Electronics manufacturing services provider Dixon Technologies reported a 36% on-year decline in net profits at Rs 298 crore for the quarter ended March 2026, even as quarterly revenue grew 3% on-year to Rs 10,595 crore.
Dixon’s management said the March quarter faced a sluggish environment where revenues remained flat due to geopolitical tensions, soft consumer demand and inventory rationalisation by customers. Rising component costs of memory chips and semiconductor-linked inputs also weighed on profit margins, which fell 170 basis points to 2.8% in Q4FY26.
However, since the company operates on a pass-through model, these increased component costs automatically inflate overall revenue which can optically lower profit margins, even though per-unit profitability remains protected, Atul Lall, vice chairman and managing director, Dixon Technologies told analysts on Tuesday.
Lall said the conclusion of the production-linked incentive scheme which ended in March 2026 also contributed to the company’s ongoing margin pressure. The top executive warned that while the company’s absolute profitability is expected to rise, the company will see near-term margin compression without the benefits of PLI and a delay before the margin-expanding benefits of its backward integration play fully kicks in.

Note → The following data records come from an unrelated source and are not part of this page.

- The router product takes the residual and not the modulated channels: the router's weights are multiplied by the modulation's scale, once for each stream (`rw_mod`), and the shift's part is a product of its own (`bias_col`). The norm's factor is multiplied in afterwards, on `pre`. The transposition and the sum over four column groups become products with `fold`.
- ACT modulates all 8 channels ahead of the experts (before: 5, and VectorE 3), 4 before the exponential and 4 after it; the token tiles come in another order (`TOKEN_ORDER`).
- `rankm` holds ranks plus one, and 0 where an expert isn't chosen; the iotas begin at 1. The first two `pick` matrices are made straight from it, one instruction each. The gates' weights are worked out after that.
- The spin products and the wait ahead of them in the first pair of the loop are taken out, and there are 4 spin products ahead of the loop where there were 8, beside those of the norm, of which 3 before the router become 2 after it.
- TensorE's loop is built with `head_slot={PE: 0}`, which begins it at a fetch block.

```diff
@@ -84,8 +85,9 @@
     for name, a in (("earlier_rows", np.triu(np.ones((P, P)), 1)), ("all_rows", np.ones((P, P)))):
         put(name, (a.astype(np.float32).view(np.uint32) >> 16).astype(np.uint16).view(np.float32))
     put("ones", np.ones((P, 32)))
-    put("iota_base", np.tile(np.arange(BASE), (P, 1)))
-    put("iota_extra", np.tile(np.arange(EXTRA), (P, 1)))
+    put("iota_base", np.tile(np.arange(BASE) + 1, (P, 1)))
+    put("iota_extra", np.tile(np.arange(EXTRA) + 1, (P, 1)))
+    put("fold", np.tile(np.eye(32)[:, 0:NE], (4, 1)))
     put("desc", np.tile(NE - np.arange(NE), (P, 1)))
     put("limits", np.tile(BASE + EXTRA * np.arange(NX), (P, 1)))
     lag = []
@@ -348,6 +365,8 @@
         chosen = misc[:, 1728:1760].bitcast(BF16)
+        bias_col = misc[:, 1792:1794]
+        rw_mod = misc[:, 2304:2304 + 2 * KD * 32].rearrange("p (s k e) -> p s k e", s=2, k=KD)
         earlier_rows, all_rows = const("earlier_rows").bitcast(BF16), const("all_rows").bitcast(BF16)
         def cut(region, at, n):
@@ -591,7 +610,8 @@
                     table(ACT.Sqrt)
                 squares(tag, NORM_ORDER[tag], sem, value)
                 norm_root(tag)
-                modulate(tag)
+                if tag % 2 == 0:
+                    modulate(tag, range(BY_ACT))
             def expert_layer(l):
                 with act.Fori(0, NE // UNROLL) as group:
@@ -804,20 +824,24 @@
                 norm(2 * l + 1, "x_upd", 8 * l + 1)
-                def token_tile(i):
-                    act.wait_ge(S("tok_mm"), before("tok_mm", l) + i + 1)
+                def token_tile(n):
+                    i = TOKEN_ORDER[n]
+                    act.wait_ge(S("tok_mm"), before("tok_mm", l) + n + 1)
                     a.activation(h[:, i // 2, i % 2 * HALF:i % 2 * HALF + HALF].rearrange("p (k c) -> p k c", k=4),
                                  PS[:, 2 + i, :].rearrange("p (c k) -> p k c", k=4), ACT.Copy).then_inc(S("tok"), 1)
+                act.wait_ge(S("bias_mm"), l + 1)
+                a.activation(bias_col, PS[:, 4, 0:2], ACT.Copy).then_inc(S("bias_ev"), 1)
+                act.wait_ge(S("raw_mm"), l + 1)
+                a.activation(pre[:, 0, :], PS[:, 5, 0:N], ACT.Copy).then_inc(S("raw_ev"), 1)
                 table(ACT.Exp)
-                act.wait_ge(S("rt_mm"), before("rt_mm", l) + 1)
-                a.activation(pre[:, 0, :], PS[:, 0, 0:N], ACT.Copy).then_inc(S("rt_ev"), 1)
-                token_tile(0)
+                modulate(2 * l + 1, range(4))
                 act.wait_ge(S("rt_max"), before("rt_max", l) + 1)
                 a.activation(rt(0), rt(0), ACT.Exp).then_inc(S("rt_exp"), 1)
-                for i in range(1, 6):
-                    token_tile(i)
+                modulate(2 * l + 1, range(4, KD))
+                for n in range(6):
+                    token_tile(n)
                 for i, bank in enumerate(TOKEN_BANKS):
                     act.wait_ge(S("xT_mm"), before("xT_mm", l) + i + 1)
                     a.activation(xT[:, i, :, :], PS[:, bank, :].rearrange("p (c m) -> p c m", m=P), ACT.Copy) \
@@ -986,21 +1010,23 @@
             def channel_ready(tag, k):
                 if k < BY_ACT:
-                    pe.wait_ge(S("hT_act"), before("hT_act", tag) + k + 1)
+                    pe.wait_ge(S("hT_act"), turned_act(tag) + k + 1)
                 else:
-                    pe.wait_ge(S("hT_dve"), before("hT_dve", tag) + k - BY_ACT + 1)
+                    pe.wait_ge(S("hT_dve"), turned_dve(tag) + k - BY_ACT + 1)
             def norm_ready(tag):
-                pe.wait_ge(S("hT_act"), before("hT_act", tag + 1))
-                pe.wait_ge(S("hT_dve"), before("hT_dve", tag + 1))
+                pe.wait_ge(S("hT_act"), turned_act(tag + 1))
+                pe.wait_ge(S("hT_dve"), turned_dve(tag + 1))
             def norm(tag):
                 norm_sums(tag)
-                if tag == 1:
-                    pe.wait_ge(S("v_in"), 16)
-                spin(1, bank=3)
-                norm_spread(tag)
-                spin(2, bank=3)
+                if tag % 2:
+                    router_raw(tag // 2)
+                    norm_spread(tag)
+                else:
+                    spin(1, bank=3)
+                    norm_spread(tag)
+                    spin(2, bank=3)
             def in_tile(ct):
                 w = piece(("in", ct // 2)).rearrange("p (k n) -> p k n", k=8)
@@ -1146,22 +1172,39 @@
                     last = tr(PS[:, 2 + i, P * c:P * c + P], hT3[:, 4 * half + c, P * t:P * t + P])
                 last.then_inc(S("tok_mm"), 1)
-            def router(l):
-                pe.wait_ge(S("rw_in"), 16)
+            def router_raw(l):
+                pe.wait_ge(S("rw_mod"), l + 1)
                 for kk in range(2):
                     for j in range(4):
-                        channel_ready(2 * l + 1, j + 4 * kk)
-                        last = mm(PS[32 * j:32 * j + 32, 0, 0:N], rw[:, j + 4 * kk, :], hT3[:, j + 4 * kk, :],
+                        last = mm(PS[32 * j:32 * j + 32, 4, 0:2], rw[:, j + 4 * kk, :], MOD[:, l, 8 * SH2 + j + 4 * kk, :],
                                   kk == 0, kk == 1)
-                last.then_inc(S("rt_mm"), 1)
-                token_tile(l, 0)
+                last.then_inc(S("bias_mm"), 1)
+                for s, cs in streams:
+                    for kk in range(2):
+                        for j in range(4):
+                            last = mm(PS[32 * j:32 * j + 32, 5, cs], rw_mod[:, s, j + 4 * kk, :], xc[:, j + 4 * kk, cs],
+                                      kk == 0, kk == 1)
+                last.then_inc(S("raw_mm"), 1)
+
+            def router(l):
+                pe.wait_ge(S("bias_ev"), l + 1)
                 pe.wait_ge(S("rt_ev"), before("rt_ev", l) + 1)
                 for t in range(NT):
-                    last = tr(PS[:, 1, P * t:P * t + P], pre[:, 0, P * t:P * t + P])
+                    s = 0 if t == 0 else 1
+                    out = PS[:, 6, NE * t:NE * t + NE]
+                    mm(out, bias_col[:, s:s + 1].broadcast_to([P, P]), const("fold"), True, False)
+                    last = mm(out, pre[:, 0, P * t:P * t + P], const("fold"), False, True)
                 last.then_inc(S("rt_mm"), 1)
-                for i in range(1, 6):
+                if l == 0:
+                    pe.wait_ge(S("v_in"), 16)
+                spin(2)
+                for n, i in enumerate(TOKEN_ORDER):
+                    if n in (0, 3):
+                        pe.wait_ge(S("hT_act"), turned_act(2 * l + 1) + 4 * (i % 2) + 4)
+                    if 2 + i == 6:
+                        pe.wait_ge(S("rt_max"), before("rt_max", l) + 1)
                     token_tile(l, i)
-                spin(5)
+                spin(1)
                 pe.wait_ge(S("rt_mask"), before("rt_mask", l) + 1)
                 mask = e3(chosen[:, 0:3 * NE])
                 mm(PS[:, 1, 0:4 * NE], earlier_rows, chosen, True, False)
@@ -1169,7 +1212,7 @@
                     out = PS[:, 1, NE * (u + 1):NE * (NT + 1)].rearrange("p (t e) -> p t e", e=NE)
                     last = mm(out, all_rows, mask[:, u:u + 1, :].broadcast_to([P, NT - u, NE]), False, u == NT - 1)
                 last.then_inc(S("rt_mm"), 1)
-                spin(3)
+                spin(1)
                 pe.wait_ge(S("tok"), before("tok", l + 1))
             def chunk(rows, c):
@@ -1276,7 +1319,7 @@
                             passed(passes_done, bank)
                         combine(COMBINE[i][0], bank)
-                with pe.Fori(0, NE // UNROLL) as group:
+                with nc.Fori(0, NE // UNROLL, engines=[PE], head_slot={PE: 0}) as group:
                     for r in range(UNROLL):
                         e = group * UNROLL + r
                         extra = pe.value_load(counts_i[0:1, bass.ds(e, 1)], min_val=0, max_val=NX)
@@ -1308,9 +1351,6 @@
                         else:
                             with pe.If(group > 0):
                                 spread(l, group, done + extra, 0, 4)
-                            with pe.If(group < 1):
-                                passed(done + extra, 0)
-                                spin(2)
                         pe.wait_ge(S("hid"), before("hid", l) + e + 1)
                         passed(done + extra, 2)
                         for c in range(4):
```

For the ongoing fiscal, Lall said revenues from handset production for the domestic market will remain largely flat, from 32-33 million domestic production in FY26 but revenues from handset production will grow significantly due to a 12-15% increase in average selling prices. Lall said Dixon’s joint-venture with Vivo to manufacture its smartphones is in advanced stages of government approval and could add another estimated 20-22 million smartphone units annually.
Lall also said the government is working on another PLI scheme for mobile phones, likely targeted towards increasing exports. If that happens, Dixon expects an additional 4-5 million units of exports. The company currently exports smartphones for Motorola to the US and feature phones and smartphones for Transsion for African markets.
Dixon also expects a three-fold jump in revenues from IT hardware production, to reach over Rs 4,000 crores, while revenue from its telecom equipment manufacturing is expected to jump from Rs 5,000 crores in FY26 to Rs 7,500-8,000 crore in FY27. Overall, DIxon expects FY27 revenue to grow 15-17% to cross Rs 56,000 crores.
To further diversify its portfolio and capture higher profitability, Lall said Dixon will be entering the specialty industrial EMS sector, focusing on aerospace, defense, automotive, medical, and industrial verticals. The company has brought in a global consulting firm to target scalable business to the tune of Rs 3,000-4,000 crore that command significantly higher operating margins than consumer electronics segments.
With the mobile phone PLI scheme ending, Dixon is aggressively scaling up its backward integration projects, Lall said. The company’s partnership with Kunshan Q-Tech Microelectronics for production of camera modules is expanding from 70-80 million units presently to 180-190 million units annually over the next 15-18 months, with an estimated revenue target of Rs 2,500 crores.
For its display module assembly project with HKC, Dixon expects commercial production to start from the March quarter of FY27. This project is expected to generate Rs 5,000-6,000 crore in revenues with mid-to-high double-digit margins once it reaches 80-90% capacity utilisation.